Not always. In fact, if you look at the authors behind some of the most iconic heroes of all time, you find a writer who's every bit as badass. Not only did these guys insert elements from their actual lives into the stories, they actually toned them down a bit.
We're talking about the creators of characters like...

The Character:
We know what you're thinking: "I don't need you to explain to me who James Bond is, fool! Don't waste my valuable time!" But we do need to explain that the Bond from the books is not the wise-cracking, lovable rogue that you've seen in the films (that was, in fact, just Sean Connery being himself).
No, literary Bond is a ruthless, slightly amoral man who does whatever he needs to do to get the job done. He doesn't get laser wristwatches or jet packs, just an assload of fucking guns.

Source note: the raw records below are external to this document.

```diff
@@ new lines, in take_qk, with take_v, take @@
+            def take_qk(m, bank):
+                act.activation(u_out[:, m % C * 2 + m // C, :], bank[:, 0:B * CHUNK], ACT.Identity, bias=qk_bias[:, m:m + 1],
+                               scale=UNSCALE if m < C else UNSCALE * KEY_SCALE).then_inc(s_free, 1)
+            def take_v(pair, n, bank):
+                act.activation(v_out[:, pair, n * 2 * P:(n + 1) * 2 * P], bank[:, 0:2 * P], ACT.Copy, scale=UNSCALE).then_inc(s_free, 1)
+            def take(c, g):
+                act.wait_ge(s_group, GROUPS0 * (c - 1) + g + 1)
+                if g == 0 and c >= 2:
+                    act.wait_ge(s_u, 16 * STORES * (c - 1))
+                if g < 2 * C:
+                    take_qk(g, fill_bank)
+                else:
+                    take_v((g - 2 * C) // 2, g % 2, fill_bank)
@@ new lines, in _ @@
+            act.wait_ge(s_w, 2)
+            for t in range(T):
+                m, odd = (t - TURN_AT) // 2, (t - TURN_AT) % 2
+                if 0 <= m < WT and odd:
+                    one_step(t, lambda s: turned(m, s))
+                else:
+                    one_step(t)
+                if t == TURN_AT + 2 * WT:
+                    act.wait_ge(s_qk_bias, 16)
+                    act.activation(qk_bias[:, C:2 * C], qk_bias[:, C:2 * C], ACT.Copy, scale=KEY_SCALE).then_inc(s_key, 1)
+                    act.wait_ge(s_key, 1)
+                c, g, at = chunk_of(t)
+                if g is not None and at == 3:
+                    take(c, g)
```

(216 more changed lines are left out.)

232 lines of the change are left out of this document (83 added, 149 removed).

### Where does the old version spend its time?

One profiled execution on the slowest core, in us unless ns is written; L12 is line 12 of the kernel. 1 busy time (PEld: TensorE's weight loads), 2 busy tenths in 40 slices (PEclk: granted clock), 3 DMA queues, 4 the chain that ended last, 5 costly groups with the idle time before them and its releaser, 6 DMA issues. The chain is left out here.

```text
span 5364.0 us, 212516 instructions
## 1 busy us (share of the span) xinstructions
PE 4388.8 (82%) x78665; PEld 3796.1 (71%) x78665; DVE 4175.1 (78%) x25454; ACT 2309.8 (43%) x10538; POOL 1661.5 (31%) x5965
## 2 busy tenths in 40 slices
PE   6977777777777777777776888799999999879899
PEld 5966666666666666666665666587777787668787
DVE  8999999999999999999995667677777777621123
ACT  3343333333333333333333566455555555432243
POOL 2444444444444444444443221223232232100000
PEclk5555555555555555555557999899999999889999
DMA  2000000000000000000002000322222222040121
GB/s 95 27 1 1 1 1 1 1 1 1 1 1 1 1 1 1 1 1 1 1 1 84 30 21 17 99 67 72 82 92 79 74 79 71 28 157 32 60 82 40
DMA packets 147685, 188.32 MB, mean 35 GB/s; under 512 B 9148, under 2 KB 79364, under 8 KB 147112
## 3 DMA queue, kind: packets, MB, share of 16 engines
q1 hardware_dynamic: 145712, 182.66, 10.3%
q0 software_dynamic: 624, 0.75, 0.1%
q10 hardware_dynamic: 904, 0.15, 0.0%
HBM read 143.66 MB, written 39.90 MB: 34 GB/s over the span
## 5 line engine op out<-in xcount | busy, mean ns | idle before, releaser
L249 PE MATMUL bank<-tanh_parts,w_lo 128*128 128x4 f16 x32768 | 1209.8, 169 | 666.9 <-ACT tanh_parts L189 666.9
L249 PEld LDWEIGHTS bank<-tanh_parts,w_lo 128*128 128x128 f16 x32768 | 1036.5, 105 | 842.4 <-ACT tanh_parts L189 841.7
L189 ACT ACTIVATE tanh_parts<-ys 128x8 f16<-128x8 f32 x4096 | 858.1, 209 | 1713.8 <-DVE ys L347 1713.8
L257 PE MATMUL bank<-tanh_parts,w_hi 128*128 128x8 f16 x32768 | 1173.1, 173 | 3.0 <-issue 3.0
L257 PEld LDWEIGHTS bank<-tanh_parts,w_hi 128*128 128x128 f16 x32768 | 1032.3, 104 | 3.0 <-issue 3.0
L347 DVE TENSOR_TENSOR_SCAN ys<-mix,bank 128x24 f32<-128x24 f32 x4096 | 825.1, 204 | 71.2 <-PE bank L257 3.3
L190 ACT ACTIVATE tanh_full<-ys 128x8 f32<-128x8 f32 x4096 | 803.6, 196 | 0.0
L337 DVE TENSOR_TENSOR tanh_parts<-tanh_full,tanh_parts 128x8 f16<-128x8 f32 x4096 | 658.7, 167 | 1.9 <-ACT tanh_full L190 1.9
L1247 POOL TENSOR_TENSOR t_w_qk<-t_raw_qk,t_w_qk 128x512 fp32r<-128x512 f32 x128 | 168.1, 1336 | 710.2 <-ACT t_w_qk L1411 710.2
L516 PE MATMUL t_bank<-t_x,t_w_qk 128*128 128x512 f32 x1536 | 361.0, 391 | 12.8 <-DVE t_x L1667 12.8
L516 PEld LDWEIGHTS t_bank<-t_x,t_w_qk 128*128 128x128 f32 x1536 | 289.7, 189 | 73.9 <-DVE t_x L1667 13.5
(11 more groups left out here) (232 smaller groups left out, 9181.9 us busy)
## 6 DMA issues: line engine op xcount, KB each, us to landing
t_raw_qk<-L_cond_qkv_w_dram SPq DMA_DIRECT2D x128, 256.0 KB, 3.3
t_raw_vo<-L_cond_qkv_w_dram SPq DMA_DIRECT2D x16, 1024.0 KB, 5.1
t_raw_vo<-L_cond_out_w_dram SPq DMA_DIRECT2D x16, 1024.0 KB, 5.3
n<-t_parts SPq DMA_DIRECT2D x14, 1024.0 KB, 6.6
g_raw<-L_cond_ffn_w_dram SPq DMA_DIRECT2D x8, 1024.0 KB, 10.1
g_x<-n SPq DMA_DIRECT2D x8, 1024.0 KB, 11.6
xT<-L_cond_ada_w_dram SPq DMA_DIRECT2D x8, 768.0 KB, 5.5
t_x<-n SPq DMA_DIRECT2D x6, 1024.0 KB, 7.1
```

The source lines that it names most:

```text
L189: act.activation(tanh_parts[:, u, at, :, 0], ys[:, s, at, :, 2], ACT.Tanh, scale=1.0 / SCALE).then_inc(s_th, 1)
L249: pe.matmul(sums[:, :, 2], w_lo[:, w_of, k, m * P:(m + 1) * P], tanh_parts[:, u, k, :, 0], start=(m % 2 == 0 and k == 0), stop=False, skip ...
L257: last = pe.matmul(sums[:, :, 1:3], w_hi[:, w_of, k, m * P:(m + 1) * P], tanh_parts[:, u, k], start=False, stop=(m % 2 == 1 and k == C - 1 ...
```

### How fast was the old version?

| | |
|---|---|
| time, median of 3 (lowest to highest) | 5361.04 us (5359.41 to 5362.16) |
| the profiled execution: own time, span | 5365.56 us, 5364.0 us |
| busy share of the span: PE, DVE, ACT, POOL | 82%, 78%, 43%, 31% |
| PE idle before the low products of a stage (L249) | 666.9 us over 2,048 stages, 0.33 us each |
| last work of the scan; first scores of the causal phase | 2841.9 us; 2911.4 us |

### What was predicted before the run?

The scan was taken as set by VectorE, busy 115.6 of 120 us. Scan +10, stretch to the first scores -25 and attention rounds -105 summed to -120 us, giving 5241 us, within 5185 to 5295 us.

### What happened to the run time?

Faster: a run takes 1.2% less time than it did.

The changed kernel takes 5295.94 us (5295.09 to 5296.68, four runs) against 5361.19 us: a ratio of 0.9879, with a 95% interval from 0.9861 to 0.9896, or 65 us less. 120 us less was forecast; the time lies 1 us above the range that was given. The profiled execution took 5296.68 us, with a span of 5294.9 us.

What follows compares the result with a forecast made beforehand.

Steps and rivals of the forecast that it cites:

Even Daniel Craig's portrayal, while much more accurate, failed to express the extent of Bond's badassery. At the end of Casino Royale (the book), upon learning that his girlfriend is both (A) a double agent and (B) dead, his only reaction is to call up M and say, "Yep. She's dead." Yeah, the novelized Bond is a damn sight more hardcore than any of the movie versions.

He doesn't need puns to punish you... shit, wait.
The Writer:
Before he invented Bond, Ian Fleming was personally recruited by the Director of Naval Intelligence to aid them as a spy during World War II. Fleming rose to the rank of Commander and started devising ingenious plans to disrupt the enemy forces, including Operation Ruthless, in which British troops would masquerade as injured Germans and then kill their rescuers, and Operation Goldeneye, which covertly kept an eye on fascist Spain in case it decided to join the Nazis.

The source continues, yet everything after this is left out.